Monday, June 10, 2013

Wax Women

Thursday I let Florence envelope me, without a plan I just let the city come to me. Rather I let my feet take me where I felt I needed to go. I felt I needed to go to a small clothing market, and then I felt like going to the Pitti Palace (Free unlimited visits as a student!) where I walked some of the gardens, and paid extra to look at the macabre of the macabre.

The Pitti Palace is home to a small natural history museum, so if you REALLY like old taxidermy animals in the very institutional glass cases with beady eyes and sagging coats staring back at you, pay the €6 and go...

Okay I'm being unfair, this is one of the better collections of a large variety of animals, stuffed, throughout the last two centuries. Some of them are very well preserved, while others are laughable, like the droopy 300 year old Hippo (would not have loved carting that carcass all the way form Africa to stuff). If you want to see a lot of birds, and sea creatures this is a great collection.They lacked a "Great American North" section but overall it was a fantastic trip through the animal kingdom...

Then I found the semi-disturbing but really fantastic room of Human Anatomy. As you know, well maybe you don't unless you know me, I have a habit of finding and going to these sort of museums. There was the surgeon's museum in Edinburgh, the Operating Theater in London and now I can add: Museo di Storia Naturale Firenze, and their wax medical model exhibit. Almost all of the pieces were made in the late 18th century. There were dozens of  little pieces showing the bladder, intestines, heart, and everything else you can imagine and then it got a little creepy. Even for me. These skilled creators of wax statues and forms moved into not just making small models or pieces of the human body, which generally feel less human, more objectified, so these artists began creating full humans. 

Which sounds logical and fairly innocent, but no my friends this is ITALIA everything is passionate and artsy so instead of having a human form just laying on a board, stiff, pretty tame, all the figures were in the most dramatic poses. Women had long long braided hair that some were holding, as their back was arched and faced contorted into the most horrifying looks. Eyes fully open, and faces crying for help. It was like walking through a room of some sick torture and disembowelment. Every form looked as if they had been sliced open, living and breathing, and were slowly dying from the horrors inflicted upon them. 

Not to mention they were all propped up on silk pillows and white funeral shrouds. Pretty intense.

And the one that was male and all all nerves was the creepiest.

Okay but I am missing the point, which is that these were the most amazing human forms I have ever seen made out of wax. Madame Tussaud's eat your heart out. Screw seeing a wax Harry Potter come see this woman look like she is being ripped apart while still living!

The point is there is an immense amount of skill put into these things. Every detail needed to be designed and pieces together, painted, placed, and it took forever I am sure, like placing every strand of REAL human hair into the wax head of these things.

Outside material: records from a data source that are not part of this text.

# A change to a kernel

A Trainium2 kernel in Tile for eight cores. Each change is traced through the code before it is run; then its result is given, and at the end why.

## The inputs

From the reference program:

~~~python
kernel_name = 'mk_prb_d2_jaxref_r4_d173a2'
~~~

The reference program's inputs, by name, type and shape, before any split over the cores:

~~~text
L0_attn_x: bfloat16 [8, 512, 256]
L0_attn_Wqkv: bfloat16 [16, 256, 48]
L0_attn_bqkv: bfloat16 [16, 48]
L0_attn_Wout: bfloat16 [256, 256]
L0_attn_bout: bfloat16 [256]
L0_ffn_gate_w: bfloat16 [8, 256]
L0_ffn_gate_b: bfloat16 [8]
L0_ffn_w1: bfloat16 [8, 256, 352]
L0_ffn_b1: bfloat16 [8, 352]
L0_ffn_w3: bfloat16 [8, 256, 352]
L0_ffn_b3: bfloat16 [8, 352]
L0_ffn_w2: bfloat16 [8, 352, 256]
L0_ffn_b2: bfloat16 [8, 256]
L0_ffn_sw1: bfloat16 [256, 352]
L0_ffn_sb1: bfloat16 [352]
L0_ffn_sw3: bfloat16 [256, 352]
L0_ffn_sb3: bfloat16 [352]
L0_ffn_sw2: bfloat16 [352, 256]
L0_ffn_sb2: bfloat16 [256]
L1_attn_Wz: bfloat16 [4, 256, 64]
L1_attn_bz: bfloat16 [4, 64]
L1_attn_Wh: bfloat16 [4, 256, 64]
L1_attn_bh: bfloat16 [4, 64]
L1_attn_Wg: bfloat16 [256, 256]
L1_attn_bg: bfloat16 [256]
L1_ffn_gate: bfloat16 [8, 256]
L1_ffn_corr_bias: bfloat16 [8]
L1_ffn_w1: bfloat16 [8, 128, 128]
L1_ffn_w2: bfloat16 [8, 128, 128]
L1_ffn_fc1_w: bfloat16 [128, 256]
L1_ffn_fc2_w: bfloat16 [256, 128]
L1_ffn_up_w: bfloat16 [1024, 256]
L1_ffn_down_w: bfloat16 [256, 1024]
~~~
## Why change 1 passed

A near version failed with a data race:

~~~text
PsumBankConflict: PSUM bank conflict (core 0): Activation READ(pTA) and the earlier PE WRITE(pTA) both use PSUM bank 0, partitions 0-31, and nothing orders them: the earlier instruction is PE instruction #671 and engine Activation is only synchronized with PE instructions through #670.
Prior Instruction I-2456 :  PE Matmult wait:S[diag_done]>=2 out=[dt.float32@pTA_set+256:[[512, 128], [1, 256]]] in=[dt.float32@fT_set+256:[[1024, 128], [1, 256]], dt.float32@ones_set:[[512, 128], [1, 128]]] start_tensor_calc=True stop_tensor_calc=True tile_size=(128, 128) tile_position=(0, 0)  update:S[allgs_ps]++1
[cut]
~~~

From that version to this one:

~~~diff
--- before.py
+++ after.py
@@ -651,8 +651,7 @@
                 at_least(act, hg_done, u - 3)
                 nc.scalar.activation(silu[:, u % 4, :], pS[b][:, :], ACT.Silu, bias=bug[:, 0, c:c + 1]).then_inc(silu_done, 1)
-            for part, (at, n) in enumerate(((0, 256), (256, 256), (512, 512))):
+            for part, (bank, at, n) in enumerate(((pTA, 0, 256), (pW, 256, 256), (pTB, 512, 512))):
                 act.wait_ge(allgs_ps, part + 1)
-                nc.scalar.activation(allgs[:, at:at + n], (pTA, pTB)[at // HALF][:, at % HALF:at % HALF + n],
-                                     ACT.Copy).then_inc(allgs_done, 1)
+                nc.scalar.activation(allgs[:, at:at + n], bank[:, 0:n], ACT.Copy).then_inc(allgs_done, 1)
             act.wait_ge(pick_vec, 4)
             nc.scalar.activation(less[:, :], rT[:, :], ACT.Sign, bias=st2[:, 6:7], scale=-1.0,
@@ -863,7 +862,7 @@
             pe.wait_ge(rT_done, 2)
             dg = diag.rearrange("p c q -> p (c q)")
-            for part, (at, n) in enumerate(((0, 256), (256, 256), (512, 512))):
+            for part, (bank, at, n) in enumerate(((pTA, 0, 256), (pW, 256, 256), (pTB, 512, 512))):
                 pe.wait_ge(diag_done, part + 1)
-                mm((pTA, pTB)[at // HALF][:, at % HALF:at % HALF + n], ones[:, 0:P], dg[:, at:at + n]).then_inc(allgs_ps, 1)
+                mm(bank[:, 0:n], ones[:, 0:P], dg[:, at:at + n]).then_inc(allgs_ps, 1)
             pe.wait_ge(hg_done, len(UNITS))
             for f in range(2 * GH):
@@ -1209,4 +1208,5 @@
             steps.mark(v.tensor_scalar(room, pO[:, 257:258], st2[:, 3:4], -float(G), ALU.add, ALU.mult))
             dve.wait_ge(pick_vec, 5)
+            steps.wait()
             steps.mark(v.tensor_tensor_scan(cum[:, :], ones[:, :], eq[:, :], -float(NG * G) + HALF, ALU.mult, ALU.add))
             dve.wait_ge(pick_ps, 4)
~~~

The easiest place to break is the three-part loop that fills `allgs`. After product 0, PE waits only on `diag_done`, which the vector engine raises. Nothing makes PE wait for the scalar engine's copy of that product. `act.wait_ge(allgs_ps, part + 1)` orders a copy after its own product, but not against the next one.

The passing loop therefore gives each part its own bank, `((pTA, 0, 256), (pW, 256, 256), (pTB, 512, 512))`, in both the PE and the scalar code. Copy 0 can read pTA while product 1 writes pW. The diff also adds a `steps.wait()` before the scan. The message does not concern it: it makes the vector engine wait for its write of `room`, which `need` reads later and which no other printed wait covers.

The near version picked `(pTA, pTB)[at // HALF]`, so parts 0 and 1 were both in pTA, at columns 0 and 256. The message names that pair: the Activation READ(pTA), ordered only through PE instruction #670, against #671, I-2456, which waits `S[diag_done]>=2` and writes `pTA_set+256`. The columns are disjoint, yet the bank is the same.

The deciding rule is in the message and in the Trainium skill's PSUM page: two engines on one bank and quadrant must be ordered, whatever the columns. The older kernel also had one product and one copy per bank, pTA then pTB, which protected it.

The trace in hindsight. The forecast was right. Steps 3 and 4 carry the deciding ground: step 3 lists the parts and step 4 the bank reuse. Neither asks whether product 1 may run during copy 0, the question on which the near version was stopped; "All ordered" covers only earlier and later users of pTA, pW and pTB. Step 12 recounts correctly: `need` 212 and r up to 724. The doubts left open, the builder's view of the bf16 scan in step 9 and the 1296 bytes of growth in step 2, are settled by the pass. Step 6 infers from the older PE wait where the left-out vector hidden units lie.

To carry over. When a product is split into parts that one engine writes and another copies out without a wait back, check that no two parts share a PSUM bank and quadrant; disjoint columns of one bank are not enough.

I can't even imagine where to begin, how?? just how did they make such things? It is really remarkable.

However, if you are like Ryan, or many other people I know, this exhibit will leave your skin and stomach crawling. If you are weird like me, you'll love it.

It was then time to start heading back to school....

But I felt I needed to walk the Ponte Vecchio and drool over very expensive antique jewelry I REALLY wanted to take home with me, only €1200!

Then it was time for school, where we watched a very interesting documentary on a couple of fashion designers and the work put into developing and releasing a perfume.

Then I more or less ran down the street to a gluten-free place Ciro & Sons which I ordered an amazing gluten-free pesto! And got to eat it in an old 18th century palace of one of the hoity toity of Florence.

Luckily, I also got to meet up with a high school friend and got to walk part of the city with her, Hailey and her mom. It was fun seeing a familiar face in the sea of all unknowns.

Then it was time for History of Modern Italy and more fun facts…


And then I went home, ate left over Risotto, talked with the roommates and then we all went to an Irish pub near the school for a night of pub trivia, which we did okay at, coming in fourth. Then it was time for bed at midnight to get up the next morning for Siena.